Abstract
We describe a novel computational approach to identify transcription factors (TFs) that are candidate regulators in a human cell type of interest. Our approach involves integrating cell type-specific expression quantitative trait locus (eQTL) data and TF data from chromatin immunoprecipitation-to-tag-sequencing (ChIP-seq) experiments in cell lines. To test the method, we used eQTL data from human monocytes in order to screen for TFs. Using a list of known monocyte-regulating TFs, we tested the hypothesis that the binding sites of cell type-specific TF regulators would be concentrated in the vicinity of monocyte eQTLs. For each of 397 ChIP-seq data sets, we obtained an enrichment ratio for the number of ChIP-seq peaks that are located within monocyte eQTLs. We ranked ChIP-seq data sets according to their statistical significances for eQTL overlap, and from this ranking, we observed that monocyte-regulating TFs are more highly ranked than would be expected by chance. We identified 27 TFs that had significant monocyte enrichment scores and mapped them into a protein interaction network. Our analysis uncovered two novel candidate monocyte-regulating TFs, BCLAF1 and SIN3A. Our approach is an efficient method to identify candidate TFs that can be used for any cell/tissue type for which eQTL data are available.
Keywords
Introduction
Mapping human cell type-specific gene regulatory networks is a significant and longstanding challenge due to the large number (>1,200) of transcription factors (TFs) and the expan-siveness of noncoding regions of the genome. 1 Expression quantitative trait locus (eQTL) studies, in which expression single nucleotide polymorphisms (eSNPs) that are statistically associated with population variation in transcript abundance are systematically mapped, are an increasingly used tool for revealing functional regulatory regions in cell types of interest. 2 The genomic regions that are in linkage disequilibrium (LD) with eSNPs include cell type-specific enhancers (and other types of cis-regulatory elements) that contain TF binding sites (TFBS). However, in order to map cell type-specific regulatory regions to specific TFs, additional information is needed. One approach is to bioinformatically scan–within regulatory regions-genomic sequence for matches to known TFBS sequence patterns3,4; however, this approach has a significant false-positive rate 5 and TFBS sequence preferences may vary depending on the cellular context. 6 Following the recent availability of published binding site locations (based on chromatin immunoprecipitation-to-tag-sequencing [ChIP-seq]) for 133 TFs in various human cell lines through the Encyclopedia of DNA Elements (ENCODE) project, 7 we devised a novel method to directly analyze eQTL regulatory regions using ChIP-seq-based cellular TFBS measurements. Conceptually, our approach builds on previous efforts in which eQTL data were leveraged in motif-based identification of TFBS 8 and in identifying genomic correlates of regulatory SNPs. 9 We applied the method to search for TF regulators using eQTLs from two population studies of human monocytes.10,11 Monocytes are innate immune cells that are vital in host defense, have important roles in many infectious and chronic inflammatory diseases, and are of research interest as models of cellular gene regulatory responses to microbial challenge.12–15
We hypothesized that binding sites of monocyte-regulating TFs are more enriched within monocyte eQTLs than the TFBS that are not monocyte regulators.
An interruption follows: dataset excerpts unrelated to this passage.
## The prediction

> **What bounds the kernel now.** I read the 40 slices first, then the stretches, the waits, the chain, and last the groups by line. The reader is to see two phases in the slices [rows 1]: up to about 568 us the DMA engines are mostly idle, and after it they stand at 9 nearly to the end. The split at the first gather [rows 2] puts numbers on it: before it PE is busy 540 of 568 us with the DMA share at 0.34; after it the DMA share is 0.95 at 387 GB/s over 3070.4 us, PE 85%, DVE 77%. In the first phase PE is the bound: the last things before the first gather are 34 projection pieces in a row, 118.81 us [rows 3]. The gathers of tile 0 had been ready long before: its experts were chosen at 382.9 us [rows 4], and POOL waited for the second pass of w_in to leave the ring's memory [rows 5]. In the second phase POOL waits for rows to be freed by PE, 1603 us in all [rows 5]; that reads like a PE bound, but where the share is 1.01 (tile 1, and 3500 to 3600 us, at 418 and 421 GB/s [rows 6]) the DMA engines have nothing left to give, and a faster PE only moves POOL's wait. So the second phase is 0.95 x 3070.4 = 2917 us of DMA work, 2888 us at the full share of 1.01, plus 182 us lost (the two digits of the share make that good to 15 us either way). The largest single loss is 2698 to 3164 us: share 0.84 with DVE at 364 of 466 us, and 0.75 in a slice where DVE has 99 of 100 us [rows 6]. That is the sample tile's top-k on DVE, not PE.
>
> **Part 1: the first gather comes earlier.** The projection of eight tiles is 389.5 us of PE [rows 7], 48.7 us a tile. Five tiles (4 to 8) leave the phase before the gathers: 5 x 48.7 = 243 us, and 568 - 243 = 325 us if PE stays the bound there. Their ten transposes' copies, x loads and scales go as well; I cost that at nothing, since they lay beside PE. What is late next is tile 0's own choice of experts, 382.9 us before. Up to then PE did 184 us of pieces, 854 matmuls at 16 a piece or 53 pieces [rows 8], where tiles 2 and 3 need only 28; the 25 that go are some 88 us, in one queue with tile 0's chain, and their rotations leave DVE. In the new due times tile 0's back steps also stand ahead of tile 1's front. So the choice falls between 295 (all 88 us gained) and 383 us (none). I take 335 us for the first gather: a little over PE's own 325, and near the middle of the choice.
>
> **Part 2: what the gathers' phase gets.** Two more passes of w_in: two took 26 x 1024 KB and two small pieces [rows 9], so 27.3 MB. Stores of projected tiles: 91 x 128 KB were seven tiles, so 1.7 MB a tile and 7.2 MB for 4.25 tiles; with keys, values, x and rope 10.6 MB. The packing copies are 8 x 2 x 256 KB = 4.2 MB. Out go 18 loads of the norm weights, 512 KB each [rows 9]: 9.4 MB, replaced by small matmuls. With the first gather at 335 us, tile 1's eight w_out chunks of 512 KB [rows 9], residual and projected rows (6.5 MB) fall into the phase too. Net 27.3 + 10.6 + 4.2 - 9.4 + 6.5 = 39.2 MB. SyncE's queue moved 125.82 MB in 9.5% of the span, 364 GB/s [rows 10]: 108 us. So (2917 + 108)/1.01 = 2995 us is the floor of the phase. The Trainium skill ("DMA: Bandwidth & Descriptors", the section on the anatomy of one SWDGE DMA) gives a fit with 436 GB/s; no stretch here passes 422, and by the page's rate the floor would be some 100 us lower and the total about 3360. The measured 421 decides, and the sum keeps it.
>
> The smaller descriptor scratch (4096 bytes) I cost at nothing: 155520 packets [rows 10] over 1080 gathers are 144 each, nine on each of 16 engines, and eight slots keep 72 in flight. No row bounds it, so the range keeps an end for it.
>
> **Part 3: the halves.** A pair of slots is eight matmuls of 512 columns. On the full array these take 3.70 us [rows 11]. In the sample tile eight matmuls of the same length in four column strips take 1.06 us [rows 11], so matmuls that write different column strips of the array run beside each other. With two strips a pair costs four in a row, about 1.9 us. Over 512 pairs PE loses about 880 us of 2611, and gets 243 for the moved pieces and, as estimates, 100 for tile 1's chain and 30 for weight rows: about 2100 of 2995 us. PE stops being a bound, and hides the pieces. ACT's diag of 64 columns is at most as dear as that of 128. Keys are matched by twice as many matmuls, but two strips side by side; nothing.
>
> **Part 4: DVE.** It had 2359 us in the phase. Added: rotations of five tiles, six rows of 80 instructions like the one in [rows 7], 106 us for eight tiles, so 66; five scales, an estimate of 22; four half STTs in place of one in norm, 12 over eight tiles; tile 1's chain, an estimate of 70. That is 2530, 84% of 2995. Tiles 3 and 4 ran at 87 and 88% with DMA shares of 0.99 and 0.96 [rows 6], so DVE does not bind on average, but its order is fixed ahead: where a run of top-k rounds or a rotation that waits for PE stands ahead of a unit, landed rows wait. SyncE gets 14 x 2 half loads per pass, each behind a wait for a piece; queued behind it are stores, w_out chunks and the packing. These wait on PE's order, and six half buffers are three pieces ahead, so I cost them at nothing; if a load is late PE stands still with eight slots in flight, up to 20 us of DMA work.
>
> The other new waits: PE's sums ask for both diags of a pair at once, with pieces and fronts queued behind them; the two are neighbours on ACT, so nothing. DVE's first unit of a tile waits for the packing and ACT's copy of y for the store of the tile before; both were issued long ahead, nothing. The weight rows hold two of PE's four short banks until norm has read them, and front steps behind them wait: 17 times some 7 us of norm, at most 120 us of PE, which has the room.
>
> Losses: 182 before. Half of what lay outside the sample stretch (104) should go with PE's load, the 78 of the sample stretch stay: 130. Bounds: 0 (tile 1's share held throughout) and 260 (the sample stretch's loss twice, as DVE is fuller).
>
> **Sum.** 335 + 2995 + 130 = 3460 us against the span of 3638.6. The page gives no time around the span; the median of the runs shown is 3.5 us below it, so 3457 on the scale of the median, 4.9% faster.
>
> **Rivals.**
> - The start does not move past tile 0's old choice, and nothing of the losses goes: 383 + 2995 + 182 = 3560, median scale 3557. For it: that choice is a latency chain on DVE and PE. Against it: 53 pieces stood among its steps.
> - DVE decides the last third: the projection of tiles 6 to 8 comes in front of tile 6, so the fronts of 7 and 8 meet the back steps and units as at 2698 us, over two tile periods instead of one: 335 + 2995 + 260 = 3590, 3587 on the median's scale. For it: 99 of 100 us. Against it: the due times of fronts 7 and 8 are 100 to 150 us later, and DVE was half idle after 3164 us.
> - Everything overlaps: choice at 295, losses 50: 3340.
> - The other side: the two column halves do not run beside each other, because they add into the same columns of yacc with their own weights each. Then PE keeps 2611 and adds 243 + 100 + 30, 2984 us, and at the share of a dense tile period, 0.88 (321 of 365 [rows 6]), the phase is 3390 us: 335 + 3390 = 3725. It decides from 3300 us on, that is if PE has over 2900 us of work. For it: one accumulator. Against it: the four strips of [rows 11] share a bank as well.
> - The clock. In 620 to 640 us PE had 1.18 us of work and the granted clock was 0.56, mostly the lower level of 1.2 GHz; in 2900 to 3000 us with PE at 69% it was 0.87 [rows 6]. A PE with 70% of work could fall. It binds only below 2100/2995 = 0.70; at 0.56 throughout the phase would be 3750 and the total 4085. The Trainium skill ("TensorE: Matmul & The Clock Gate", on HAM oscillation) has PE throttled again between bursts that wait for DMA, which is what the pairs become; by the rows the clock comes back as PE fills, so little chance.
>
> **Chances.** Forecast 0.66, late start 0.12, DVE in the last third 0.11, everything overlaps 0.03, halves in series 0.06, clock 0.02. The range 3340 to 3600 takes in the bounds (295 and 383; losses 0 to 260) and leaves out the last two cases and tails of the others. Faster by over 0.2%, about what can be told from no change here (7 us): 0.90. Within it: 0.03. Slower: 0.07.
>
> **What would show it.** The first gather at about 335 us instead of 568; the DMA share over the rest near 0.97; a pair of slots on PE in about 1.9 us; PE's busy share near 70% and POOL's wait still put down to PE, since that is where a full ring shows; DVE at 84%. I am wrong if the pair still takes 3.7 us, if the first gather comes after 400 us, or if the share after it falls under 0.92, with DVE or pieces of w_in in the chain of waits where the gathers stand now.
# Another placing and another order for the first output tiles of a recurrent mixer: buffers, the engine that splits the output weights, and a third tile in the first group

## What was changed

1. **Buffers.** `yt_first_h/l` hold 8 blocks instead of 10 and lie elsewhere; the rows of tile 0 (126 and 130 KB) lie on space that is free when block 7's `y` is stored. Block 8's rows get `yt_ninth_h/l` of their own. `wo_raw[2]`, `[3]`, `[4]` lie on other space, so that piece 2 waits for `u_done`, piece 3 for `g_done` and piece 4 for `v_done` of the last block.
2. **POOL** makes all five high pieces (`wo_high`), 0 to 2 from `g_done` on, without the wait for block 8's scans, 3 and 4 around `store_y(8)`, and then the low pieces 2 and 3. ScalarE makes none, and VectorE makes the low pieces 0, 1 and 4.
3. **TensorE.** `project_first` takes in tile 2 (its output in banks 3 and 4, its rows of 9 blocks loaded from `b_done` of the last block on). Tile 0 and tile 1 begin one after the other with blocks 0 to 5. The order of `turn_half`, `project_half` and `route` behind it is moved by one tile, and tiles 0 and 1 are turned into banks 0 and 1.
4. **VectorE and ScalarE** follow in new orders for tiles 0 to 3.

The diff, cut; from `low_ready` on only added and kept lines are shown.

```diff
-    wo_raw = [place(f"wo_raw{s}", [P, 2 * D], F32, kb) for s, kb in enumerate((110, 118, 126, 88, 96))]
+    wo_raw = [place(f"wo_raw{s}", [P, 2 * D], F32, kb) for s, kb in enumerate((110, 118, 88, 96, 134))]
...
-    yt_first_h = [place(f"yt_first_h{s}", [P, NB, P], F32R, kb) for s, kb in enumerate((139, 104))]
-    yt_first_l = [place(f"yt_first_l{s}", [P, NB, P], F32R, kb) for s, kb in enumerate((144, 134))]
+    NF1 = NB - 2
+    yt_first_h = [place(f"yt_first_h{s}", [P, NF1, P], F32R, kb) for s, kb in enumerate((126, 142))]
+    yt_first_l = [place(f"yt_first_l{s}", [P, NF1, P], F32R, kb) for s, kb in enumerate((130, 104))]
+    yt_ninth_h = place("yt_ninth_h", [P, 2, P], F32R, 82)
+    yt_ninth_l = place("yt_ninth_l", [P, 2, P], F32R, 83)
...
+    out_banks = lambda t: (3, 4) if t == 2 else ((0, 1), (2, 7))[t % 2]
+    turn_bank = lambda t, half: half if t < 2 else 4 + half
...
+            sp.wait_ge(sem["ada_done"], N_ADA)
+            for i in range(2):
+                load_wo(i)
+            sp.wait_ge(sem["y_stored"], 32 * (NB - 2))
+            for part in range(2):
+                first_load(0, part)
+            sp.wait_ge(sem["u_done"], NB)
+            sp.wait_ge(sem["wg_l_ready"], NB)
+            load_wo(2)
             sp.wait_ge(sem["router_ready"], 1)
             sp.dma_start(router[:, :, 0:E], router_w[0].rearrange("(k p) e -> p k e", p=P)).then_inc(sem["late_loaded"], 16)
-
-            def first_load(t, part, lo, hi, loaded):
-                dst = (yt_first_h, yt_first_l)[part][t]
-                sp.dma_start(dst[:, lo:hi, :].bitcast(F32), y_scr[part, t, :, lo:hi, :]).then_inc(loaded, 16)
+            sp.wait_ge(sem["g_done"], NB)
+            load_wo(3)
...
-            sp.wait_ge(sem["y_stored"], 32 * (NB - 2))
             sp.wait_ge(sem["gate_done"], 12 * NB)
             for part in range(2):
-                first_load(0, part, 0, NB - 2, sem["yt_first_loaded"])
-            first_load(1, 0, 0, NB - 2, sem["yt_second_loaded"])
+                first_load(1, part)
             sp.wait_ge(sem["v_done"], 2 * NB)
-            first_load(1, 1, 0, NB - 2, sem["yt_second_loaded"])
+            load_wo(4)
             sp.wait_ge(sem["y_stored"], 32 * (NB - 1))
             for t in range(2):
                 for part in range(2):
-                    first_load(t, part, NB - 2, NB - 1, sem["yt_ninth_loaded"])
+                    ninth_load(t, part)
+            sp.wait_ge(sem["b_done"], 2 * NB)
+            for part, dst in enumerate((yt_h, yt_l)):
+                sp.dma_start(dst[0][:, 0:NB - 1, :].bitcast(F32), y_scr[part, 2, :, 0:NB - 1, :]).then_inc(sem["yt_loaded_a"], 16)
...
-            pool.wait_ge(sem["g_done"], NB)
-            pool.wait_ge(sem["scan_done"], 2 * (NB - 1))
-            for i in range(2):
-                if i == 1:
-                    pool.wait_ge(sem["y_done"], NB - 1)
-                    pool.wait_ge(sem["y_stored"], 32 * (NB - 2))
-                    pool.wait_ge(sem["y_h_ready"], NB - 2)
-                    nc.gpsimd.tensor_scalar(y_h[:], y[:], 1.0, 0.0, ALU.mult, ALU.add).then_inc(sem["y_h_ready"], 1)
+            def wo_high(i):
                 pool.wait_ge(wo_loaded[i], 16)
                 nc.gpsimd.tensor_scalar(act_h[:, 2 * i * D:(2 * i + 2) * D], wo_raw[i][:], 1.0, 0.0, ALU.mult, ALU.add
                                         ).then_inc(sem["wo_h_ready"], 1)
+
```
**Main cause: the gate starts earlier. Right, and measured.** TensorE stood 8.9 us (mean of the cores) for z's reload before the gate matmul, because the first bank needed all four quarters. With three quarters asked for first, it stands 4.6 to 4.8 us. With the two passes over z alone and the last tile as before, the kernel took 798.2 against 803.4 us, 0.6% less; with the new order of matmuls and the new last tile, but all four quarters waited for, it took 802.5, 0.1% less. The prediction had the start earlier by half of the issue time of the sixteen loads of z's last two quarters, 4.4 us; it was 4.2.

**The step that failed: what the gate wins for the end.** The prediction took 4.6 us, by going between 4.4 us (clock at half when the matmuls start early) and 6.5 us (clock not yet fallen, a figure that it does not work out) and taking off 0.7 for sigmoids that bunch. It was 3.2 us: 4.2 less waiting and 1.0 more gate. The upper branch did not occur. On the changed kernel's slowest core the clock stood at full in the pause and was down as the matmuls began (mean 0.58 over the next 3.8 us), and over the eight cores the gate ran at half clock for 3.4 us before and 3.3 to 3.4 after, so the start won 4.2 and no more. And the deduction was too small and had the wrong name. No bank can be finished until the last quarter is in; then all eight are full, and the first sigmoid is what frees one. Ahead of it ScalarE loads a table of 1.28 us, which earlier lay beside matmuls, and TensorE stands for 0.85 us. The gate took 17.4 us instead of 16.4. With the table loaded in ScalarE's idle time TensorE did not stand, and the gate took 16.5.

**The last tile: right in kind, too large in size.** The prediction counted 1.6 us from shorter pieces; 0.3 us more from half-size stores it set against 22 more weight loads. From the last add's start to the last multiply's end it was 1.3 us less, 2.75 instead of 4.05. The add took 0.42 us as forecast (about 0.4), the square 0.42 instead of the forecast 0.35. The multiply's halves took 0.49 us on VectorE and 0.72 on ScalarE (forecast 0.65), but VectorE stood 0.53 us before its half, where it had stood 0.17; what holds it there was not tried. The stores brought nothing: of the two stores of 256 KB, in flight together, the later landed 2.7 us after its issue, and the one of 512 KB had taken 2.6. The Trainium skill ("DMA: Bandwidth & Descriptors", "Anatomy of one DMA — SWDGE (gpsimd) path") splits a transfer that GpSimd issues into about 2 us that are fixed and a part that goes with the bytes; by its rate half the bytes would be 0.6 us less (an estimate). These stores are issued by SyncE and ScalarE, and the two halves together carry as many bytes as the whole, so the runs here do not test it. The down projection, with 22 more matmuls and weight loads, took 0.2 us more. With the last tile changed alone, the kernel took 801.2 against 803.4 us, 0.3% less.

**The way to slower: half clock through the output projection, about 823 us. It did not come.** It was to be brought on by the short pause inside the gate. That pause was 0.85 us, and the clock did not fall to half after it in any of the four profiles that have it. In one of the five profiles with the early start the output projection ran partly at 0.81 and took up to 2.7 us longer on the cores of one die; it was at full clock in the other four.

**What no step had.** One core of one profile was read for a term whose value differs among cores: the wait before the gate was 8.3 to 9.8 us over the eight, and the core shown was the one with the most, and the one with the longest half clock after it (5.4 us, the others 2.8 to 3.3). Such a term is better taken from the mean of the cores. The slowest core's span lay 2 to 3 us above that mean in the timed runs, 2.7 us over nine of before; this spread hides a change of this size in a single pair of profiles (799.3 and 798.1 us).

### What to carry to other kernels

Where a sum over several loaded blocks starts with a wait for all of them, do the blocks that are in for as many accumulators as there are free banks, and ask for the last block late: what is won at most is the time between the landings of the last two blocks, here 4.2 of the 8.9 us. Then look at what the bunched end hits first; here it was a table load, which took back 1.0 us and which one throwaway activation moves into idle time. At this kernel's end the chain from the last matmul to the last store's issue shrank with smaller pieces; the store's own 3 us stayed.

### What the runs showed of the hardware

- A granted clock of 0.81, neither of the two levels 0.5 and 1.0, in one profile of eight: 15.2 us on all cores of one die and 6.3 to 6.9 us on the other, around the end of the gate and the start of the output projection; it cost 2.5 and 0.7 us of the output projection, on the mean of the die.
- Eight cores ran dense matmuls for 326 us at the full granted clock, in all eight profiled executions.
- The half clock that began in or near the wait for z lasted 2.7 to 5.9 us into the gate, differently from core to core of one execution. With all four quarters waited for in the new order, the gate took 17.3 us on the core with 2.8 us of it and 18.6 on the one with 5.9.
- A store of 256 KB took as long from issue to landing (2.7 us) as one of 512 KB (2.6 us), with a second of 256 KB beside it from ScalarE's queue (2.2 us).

To investigate this hypothesis, we ranked ENCODE-profiled TFBS ChIP-seq experiments based on the degrees of overlap of their genome-wide binding site profiles (in human cell lines) with monocyte eQTLs. We then tested the enrichment of myeloid cell-derived data sets in the ranked list and the enrichment of known monocyte-regulating TFs in the resulting list of TFs. We found that TFs that are known to have regulatory functions in monocytes are concentrated toward significant
Results and Discussion
To investigate whether anchoring the analysis of TFs using monocyte eQTL data would enable prioritizing TFBS data sets by their relevance to monocytes, we ranked the 397 ChIP-seq-derived TF or cofactor binding site (hereafter, “TFBS”) location data sets based on their overlap (as measured by a z-score of the number of TFBS within the eQTLs; z was computed using a background model based on genome-wide-randomized eQTL placement; “Methods” section) with eQTL regions defined by LD with 80,000 monocyte eSNPs. Then, for two cell types, a cell type related to monocytes (the human myelogenous leukemia cell line K562
16
) and a negative control cell type (the human embryonic stem cell line H1-hESC), we measured the degree to which the data sets of the cell types are enriched at low ranks (corresponding to high overlap with monocyte eQTLs), using the GSEA statistical test.
17
The ChIP-seq data sets from K562 cells were biased toward low ranks (corresponding to high overlap with monocyte eQTLs), with a GSEA score
It is acknowledged that this selection criterion will somewhat bias the

K562 cells are biased toward higher

TFs with known functions in regulating monocyte gene expression have higher levels of TFBS overlap with monocyte eQTLs than would be expected by chance. Marks indicate the ranks of TFs with known functions in monocyte gene regulation among all TFs ranked by eQTL overlap significance (
In order to focus on the most probable monocyte-regulating TFs, we selected the top 20% of TFs ranked by

Interaction network of TFs and cofactors identified by overlap analysis with human monocyte eQTLs. (
Top 20% of TFs or cofactors according to
Several of the NMTFs have functions related to immunity or interact with previously identified monocyte-regulating TFs, supporting their potential roles in monocyte gene regulation. For example, the NMTF with the smallest
THAP1, ETS1, TR4, and NRF1 have been previously identified to have specific immune regulatory functions. THAP1 is known to play a role in inducing T-cell apoptosis. 27 STAT3 is a known regulator of ETS1 in inflammation control in mouse macrophages. 28 In addition, a TR4-CD36 pathway is used by mouse miR-133a to regulate lipid accumulation in macrophages. 29 One general transcription factor, TBP whose transcript abundance is thought to be stable in human monocytes, 30 is also in the top 20%; one possible mechanism could be TFIID recruitment to TATA-less promoters by cell type-specific regulators. 31
Discussion and Conclusions
We have demonstrated an efficient method to identify candidate TFs that regulate gene expression in a specific cell type of interest, by leveraging publicly available human genome-wide location data sets and eQTL data sets. A key advantage of this approach is that it can leverage the extensive array of publicly accessible ChIP-seq data from the ENCODE project (1,485 TF ChIP-seq data sets as of the current date). We note that one limitation of the approach is that human ChIP-seq data sets for many TFs are at present primarily available from cancerous cell lines, 7 whose gene regulatory networks may be altered compared to noncancerous cells of the same lineage type. Nevertheless, the strong result for enrichment of known monocyte TF regulators in the list of TFs ranked using our method suggests that this method is useful to screen for TF regulators for noncancerous cell types. Undoubtedly, confirmatory evidence regarding a specific function for a candidate TF in a given cell type of interest, (such as gene expression as we used in this work), would have an important role in avoiding false-positive identification of a TF due to a cancer cell line-specific artifact.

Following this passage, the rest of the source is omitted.